Bitnami warned us, we still were affected;
As a good Kubernetes user, sometimes you rely on others to define a few of your resources using their well designed Helm Charts or even their hardened container images. This is the cautionary tale on why you should beware of such practices.
It is not a secret that here at FancyWhale we run Kubernetes. As a good Kubernetes user, sometimes you rely on others to define a few of your resources using their well designed Helm Charts or even their hardened container images. This is the cautionary tale on why you should beware of such practices.
Imagine yourself with the following requirement: your company needs a new environment to host your files that is not reliant on any of the major cloud providers. You have an easy setup for Kubernetes where all you need is a container image and the definition of the dependencies to get something running. You have already used NextCloud before and you know how to administer it with all the tools and plugins, so you decide that your best course of action is to host your own NextCloud instance.
Here comes the next step, how do you deploy it? That part is also easy, they already provide their own helm chart, which is great; the company that creates the product should be the one to trust running their product - even if it is community maintained in their own GitHub. You figure out their helm chart values and tweak to point their connection for a separate DB you already have running for this. You trust that their Helm Chart is going to be kept up to date, but you know that you should pin their version so you don't automatically receive breaking changes:
apiVersion: source.toolkit.fluxcd.io/v1
kind: HelmRepository
metadata:
name: nextcloud
spec:
interval: 1m
provider: generic
timeout: 60s
url: https://nextcloud.github.io/helm/
---
apiVersion: helm.toolkit.fluxcd.io/v2
kind: HelmRelease
metadata:
name: nextcloud
spec:
chart:
spec:
chart: nextcloud
interval: 1m
reconcileStrategy: ChartVersion
sourceRef:
kind: HelmRepository
name: nextcloud
version: <CharVersionHere>
interval: 5m
values:
...This worked great for years. The chart was upgraded, we have followed the latest versions by keeping it up-to-date and ensuring that all migration steps were taken; everything worked. Until it didn't.
Broadcom notified everyone of this happening, which we had trusted our charts were all up-to-date and that things were completely fine. Most of our Redis dependencies have been moved to Valkey, and the NextCloud helm chart had already prepared for this move by using the bitnamilegacy images while they were planning for next steps. We should not have any downtime due to this move from Broadcom, or at least that is what I thought.
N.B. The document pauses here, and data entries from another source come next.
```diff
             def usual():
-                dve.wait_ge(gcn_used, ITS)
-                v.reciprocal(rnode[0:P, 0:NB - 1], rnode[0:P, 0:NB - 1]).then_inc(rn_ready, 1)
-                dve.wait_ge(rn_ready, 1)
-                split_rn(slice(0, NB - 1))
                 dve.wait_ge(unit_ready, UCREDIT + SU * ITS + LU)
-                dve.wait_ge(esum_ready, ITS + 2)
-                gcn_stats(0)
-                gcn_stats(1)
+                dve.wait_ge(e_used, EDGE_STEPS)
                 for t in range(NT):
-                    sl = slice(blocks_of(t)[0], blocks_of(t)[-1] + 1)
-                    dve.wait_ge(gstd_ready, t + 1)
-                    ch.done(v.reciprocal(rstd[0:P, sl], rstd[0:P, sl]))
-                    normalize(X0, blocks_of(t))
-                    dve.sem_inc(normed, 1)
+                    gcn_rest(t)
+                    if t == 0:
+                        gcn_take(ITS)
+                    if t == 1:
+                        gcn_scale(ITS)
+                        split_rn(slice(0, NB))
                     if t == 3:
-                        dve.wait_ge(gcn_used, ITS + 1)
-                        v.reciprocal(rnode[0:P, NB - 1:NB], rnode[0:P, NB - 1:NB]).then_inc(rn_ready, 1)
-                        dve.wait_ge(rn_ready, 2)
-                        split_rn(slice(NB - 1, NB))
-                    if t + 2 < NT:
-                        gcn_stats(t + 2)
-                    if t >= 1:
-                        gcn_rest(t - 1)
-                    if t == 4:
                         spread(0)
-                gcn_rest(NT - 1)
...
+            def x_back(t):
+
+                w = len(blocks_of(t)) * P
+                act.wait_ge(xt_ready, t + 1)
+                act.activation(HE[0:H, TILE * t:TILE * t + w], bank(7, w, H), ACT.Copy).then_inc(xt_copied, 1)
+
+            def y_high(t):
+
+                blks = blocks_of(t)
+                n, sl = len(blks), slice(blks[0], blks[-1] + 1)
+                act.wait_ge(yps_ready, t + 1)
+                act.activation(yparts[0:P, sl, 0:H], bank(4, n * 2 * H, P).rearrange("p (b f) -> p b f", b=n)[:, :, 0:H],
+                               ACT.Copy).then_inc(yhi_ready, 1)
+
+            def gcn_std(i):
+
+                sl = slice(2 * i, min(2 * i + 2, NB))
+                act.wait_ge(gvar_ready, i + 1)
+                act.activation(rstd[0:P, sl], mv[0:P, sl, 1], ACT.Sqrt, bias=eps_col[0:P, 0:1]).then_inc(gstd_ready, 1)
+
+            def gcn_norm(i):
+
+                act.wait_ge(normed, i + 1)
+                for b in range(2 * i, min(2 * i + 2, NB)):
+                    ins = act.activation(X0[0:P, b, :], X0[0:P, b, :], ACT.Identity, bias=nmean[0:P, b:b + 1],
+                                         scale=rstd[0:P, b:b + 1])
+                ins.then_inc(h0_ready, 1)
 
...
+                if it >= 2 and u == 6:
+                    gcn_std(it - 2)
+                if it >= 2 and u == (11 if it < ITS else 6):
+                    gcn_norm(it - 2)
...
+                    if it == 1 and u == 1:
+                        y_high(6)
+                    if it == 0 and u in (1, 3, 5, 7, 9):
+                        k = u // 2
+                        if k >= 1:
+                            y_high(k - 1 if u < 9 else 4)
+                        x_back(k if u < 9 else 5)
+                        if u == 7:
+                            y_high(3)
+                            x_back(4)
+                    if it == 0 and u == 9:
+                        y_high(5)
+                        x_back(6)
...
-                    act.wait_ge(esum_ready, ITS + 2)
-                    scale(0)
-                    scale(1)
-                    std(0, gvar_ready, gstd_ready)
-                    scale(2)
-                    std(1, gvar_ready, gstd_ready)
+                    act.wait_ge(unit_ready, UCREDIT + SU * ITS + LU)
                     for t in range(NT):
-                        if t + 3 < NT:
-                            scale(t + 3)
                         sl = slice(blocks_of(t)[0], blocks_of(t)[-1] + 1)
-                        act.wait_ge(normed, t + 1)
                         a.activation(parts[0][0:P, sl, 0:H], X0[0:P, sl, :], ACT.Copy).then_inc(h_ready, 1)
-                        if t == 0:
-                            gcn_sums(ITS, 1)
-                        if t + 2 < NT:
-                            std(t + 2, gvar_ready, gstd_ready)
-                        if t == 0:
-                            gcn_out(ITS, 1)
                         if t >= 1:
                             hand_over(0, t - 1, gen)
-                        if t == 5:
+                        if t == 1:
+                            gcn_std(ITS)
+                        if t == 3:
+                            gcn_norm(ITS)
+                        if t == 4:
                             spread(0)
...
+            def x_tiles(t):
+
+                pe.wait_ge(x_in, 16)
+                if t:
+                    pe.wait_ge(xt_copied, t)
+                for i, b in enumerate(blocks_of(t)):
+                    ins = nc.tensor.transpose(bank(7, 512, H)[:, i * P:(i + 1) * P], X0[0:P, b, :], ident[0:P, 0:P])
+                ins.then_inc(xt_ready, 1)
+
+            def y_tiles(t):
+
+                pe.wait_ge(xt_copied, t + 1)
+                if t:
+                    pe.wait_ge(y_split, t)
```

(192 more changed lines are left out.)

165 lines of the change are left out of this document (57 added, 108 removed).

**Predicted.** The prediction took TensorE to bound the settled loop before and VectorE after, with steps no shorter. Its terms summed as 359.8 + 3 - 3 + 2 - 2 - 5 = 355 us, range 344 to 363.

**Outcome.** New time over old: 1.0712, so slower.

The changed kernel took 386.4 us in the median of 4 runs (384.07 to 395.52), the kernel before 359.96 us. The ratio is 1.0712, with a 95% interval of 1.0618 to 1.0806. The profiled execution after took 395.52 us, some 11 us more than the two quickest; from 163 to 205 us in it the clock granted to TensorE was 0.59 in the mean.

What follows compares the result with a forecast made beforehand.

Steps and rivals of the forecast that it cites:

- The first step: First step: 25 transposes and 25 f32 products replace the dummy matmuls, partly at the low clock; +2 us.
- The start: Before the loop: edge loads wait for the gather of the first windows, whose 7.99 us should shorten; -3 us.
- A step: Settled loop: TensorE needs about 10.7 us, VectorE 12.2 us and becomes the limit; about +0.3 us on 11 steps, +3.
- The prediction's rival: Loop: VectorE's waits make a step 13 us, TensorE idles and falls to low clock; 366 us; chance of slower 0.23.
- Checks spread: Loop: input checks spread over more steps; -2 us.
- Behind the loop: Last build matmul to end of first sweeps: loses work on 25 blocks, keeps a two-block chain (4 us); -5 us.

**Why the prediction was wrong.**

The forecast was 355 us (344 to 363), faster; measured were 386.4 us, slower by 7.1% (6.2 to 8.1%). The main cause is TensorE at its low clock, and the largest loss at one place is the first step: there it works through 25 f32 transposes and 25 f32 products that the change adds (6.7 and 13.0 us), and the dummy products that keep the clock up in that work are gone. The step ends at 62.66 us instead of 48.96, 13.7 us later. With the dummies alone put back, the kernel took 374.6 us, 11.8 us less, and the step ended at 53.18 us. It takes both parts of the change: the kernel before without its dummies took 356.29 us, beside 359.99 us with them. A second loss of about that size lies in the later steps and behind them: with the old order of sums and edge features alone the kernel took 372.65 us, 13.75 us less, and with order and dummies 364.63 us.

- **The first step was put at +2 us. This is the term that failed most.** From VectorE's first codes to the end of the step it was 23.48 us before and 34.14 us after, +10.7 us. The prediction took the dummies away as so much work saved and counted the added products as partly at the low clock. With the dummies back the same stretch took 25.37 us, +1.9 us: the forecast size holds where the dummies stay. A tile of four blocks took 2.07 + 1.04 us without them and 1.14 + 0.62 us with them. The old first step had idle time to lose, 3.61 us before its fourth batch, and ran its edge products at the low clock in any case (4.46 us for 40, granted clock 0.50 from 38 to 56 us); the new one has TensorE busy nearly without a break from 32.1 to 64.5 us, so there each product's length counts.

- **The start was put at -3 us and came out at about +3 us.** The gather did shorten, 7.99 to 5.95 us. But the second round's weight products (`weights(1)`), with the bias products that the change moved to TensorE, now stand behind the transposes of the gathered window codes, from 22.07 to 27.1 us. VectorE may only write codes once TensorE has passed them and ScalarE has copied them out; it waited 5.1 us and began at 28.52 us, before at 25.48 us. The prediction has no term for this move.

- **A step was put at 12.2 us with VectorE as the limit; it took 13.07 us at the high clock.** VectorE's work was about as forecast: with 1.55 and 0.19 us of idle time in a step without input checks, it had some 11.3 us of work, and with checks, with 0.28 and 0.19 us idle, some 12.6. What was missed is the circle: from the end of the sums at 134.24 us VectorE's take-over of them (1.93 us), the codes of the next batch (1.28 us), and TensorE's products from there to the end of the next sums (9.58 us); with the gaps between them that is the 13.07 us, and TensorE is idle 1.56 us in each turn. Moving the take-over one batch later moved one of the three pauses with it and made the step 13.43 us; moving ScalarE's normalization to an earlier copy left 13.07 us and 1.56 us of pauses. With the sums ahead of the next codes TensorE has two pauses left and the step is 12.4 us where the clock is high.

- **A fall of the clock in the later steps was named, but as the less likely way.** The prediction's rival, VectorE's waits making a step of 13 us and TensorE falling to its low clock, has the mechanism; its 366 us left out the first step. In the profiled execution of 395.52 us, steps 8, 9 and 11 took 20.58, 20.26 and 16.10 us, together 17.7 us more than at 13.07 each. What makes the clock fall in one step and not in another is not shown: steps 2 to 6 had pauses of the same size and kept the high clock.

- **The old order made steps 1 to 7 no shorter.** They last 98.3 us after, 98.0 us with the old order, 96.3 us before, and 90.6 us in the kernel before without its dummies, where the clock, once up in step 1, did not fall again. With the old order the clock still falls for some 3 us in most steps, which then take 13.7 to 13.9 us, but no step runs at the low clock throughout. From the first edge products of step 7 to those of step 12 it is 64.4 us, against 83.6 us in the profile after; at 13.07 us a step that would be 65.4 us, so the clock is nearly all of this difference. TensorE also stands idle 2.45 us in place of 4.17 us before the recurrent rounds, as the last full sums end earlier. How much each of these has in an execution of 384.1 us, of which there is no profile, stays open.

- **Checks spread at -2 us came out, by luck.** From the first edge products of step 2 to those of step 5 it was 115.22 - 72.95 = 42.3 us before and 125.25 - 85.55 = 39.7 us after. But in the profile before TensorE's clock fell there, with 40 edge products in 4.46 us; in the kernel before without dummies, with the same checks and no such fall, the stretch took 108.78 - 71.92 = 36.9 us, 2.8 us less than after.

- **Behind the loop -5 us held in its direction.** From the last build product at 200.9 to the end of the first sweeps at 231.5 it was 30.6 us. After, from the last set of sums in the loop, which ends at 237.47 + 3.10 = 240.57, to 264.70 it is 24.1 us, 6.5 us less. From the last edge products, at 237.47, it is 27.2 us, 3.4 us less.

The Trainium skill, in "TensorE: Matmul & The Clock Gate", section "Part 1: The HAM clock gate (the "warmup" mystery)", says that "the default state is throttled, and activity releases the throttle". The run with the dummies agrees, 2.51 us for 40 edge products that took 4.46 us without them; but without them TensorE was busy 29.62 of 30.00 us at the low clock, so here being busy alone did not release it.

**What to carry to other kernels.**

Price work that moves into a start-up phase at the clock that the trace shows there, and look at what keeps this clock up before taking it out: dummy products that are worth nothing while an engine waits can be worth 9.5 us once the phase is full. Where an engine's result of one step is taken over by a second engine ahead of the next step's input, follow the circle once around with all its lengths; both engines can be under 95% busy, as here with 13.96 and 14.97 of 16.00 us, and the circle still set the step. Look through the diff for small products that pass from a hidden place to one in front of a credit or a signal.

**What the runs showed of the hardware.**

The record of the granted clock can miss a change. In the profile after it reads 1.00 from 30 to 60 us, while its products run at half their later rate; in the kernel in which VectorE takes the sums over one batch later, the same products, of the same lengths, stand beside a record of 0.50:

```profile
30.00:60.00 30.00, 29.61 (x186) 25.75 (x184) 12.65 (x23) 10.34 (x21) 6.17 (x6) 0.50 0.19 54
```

Comes the day of the deletion of all bitnami images, KuReD reboots and patches our nodes - as it should - and lo and behold, NextCloud down. But, how?
Well, here is where things get interesting. Remember when I said that we took our time ensuring that the upgrade version of the chart would not break everything before upgrading the images? That is standard practice, which is great. But the problem then became the issues we have had with the latest versions of their Chart; we had to downgrade the chart version to troubleshoot on a later date. Yes, our downgraded version of the chart was using the bitnami images that were deleted.
Here we are! NextCloud down, chart has to be upgraded and we need to fix the images of the Redis dependencies to ensure we can have our uptime back, but now the upgrade path was broken. We did solve the issue later by migrating to ValKey as well for NextCloud and managing an external Redis instance, but we were down for a little while until we could fix it. But here is what we could have done to prevent this issue:
Keep an Inventory
While it seems overkill - especially with companies that have GitOps as their method of maintaining their environments as we do - this helps you decide and act on the most important pieces of your infrastructure. Keeping a well documented environment could have prevented myself from lowering the priority of fixing NextCloud's dependencies on Bitnami's Redis image.
Mirrors are your friends.
There is a reason that you are using images from third parties. They know how to maintain their images and they are good at doing it. Most of the time you won't have the manpower to keep everything up-to-date, scanning and fixing all the issues related to the images you require to keep the lights running. But here is the thing, you should still - at least - retain your images.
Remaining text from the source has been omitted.